Records for the task section start

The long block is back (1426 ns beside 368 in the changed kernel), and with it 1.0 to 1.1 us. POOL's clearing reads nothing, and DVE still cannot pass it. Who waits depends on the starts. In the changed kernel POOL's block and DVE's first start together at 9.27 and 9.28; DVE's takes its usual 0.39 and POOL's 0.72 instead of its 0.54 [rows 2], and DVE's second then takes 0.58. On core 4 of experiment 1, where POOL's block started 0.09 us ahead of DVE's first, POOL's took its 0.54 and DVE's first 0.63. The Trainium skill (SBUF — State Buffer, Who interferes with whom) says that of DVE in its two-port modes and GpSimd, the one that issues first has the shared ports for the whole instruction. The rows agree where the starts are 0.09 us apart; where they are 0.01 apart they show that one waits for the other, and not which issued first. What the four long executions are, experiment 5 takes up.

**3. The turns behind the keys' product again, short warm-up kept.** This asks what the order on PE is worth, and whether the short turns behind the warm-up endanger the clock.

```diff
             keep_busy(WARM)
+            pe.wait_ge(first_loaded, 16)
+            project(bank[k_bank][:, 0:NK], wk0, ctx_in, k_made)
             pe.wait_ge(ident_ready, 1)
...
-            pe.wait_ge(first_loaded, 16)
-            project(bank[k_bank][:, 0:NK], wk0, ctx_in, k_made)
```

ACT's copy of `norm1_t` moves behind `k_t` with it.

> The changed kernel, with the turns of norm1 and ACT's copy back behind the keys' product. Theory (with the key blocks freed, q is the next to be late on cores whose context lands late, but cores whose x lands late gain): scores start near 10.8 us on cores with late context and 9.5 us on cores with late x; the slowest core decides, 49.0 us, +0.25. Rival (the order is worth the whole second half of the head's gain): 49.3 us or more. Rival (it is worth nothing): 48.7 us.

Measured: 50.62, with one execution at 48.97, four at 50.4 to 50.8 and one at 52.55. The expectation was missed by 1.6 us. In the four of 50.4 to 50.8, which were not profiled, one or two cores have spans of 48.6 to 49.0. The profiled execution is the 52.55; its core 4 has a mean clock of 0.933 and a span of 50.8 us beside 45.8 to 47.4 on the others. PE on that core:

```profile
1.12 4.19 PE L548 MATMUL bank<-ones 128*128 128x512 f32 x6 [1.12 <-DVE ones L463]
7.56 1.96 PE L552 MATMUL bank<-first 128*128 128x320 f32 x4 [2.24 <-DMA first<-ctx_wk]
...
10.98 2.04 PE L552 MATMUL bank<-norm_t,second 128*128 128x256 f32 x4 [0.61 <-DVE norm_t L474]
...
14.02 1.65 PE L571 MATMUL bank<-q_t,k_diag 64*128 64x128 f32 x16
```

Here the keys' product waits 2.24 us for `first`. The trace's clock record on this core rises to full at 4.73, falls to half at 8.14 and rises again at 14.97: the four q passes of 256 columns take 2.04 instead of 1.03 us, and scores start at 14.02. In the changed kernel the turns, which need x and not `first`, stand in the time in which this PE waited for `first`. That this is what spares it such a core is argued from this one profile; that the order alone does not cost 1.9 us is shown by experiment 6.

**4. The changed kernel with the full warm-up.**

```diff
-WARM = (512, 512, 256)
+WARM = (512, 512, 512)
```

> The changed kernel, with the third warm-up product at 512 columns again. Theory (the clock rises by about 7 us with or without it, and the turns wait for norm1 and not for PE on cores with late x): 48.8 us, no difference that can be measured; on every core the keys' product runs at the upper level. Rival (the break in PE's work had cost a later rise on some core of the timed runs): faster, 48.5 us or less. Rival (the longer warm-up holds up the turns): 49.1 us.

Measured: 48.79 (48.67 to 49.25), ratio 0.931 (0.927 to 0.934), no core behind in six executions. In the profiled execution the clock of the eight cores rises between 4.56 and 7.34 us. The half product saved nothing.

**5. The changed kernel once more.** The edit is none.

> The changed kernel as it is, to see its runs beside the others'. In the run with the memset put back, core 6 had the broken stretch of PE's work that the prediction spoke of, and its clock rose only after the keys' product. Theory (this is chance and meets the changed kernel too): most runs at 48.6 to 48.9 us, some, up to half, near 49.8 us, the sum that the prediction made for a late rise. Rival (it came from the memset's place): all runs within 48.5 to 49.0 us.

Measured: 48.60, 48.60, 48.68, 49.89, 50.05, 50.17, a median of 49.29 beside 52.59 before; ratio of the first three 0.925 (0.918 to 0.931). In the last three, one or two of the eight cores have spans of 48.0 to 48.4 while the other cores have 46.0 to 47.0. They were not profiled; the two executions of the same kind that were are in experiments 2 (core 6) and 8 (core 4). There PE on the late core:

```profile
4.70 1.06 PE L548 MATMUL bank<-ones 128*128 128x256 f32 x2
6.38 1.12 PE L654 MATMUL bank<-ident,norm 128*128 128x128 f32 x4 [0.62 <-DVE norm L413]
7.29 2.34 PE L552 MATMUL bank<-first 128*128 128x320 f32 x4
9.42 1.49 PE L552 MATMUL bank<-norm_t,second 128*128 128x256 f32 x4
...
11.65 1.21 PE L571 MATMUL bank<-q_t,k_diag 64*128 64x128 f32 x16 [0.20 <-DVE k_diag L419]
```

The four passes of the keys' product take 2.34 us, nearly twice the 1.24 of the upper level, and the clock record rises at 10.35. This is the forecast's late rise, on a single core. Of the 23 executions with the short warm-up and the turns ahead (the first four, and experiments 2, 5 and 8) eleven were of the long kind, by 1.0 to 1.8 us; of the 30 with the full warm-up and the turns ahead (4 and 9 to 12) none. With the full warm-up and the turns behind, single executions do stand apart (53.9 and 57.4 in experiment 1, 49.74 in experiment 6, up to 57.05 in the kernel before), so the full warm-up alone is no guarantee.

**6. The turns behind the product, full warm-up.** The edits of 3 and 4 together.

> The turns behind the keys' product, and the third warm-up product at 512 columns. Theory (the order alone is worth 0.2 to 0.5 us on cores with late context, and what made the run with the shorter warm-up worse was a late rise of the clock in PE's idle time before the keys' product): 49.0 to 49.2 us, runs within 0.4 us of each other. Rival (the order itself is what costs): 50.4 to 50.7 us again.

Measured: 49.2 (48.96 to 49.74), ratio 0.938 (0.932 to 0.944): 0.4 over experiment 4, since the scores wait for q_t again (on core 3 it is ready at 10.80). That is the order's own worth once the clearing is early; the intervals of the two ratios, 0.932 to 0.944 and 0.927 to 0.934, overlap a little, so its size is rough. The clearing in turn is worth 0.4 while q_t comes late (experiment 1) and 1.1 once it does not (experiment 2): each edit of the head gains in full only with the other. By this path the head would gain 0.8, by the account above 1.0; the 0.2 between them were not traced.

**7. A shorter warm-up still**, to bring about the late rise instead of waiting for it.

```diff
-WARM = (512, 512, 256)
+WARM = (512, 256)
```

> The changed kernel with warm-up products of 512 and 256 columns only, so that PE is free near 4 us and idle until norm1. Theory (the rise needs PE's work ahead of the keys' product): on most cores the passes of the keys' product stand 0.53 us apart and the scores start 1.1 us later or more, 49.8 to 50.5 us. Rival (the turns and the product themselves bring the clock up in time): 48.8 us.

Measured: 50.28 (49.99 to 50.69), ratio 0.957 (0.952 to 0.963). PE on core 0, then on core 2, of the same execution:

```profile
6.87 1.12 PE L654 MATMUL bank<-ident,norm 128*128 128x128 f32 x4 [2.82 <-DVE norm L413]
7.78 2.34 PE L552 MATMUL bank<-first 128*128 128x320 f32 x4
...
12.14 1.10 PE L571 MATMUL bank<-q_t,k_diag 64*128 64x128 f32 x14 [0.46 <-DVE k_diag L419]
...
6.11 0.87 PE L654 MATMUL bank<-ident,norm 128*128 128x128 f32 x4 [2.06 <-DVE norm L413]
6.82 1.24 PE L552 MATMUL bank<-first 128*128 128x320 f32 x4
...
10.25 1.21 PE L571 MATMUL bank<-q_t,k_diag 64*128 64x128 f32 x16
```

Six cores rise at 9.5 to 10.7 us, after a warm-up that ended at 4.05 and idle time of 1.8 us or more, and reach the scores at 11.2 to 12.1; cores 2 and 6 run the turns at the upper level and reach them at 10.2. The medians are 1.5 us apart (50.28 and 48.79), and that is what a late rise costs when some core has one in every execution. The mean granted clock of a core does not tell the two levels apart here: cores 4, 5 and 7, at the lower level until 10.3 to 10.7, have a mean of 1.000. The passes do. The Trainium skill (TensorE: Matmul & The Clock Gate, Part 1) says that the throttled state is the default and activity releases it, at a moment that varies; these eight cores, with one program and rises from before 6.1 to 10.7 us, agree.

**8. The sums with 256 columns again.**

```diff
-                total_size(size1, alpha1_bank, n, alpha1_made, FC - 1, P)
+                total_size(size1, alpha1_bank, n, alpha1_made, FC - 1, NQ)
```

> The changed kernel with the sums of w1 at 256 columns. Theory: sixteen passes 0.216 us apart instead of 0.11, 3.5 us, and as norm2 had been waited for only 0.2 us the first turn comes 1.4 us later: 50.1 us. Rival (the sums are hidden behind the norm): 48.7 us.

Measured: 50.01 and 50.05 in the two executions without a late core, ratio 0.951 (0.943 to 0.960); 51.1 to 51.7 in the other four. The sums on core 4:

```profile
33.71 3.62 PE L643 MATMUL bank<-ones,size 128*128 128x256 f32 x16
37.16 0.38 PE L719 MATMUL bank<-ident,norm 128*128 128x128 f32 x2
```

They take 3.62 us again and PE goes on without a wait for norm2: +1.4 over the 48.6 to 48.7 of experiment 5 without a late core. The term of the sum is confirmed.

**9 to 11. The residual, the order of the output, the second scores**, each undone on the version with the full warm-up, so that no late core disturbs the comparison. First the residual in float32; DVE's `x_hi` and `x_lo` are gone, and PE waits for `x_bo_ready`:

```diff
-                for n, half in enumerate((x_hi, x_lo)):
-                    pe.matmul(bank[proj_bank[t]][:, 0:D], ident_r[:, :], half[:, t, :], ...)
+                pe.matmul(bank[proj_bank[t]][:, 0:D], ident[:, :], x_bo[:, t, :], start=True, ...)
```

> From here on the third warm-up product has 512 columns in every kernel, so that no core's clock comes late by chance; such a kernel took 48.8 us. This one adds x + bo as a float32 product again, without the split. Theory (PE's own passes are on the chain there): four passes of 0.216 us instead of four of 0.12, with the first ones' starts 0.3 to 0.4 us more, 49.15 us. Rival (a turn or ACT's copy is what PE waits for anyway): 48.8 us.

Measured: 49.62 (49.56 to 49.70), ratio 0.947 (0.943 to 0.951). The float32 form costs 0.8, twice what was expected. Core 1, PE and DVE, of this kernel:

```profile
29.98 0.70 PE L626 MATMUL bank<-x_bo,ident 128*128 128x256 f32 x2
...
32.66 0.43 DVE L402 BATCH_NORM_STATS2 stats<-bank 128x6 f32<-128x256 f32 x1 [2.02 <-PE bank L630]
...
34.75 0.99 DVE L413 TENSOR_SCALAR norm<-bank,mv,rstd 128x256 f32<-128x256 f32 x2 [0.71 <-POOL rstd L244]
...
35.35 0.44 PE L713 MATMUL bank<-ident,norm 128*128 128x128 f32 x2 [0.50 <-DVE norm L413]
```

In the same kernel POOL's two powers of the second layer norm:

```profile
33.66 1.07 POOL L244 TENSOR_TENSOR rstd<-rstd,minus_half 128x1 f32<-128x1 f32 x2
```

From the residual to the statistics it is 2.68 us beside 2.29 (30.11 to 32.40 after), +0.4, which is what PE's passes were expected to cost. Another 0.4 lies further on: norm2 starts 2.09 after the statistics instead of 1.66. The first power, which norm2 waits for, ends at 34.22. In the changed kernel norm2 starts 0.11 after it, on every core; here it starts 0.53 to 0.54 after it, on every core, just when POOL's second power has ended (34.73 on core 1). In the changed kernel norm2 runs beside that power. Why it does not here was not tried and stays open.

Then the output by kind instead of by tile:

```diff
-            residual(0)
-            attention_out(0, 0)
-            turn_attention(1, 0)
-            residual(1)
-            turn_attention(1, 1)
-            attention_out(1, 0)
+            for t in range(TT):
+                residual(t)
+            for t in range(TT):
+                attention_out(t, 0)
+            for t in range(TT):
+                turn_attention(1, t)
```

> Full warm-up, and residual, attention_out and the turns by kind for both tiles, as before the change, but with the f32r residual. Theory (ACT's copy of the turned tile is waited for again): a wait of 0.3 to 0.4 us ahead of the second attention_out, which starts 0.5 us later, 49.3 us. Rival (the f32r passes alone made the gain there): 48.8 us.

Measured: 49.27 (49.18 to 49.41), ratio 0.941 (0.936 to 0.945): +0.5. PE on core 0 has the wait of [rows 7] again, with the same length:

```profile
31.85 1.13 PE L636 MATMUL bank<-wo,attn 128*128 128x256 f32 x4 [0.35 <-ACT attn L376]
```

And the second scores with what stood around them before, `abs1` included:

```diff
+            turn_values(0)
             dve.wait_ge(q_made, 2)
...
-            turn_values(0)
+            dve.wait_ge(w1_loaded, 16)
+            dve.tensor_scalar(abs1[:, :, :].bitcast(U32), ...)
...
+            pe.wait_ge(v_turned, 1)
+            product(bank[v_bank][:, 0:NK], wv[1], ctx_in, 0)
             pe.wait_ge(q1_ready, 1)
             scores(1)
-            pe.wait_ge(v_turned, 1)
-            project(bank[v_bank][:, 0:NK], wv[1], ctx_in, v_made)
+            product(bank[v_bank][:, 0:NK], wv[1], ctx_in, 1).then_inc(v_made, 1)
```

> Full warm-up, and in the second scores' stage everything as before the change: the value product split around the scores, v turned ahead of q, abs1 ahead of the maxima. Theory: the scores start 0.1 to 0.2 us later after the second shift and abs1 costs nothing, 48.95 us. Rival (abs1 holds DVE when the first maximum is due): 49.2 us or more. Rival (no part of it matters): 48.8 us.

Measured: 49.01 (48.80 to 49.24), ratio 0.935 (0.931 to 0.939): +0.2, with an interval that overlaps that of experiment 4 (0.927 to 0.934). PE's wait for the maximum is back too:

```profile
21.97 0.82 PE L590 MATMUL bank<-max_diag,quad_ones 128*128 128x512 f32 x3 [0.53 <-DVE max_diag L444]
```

Records for the task section end

**What you should do:**
Scan the records above for the string "such", then report every line that contains it.

**Answer to this task:**
Here the keys' product waits 2.24 us for `first`. The trace's clock record on this core rises to full at 4.73, falls to half at 8.14 and rises again at 14.97: the four q passes of 256 columns take 2.04 instead of 1.03 us, and scores start at 14.02. In the changed kernel the turns, which need x and not `first`, stand in the time in which this PE waited for `first`. That this is what spares it such a core is argued from this one profile; that the order alone does not cost 1.9 us is shown by experiment 6.
> From here on the third warm-up product has 512 columns in every kernel, so that no core's clock comes late by chance; such a kernel took 48.8 us. This one adds x + bo as a float32 product again, without the split. Theory (PE's own passes are on the chain there): four passes of 0.216 us instead of four of 0.12, with the first ones' starts 0.3 to 0.4 us more, 49.15 us. Rival (a turn or ACT's copy is what PE waits for anyway): 48.8 us.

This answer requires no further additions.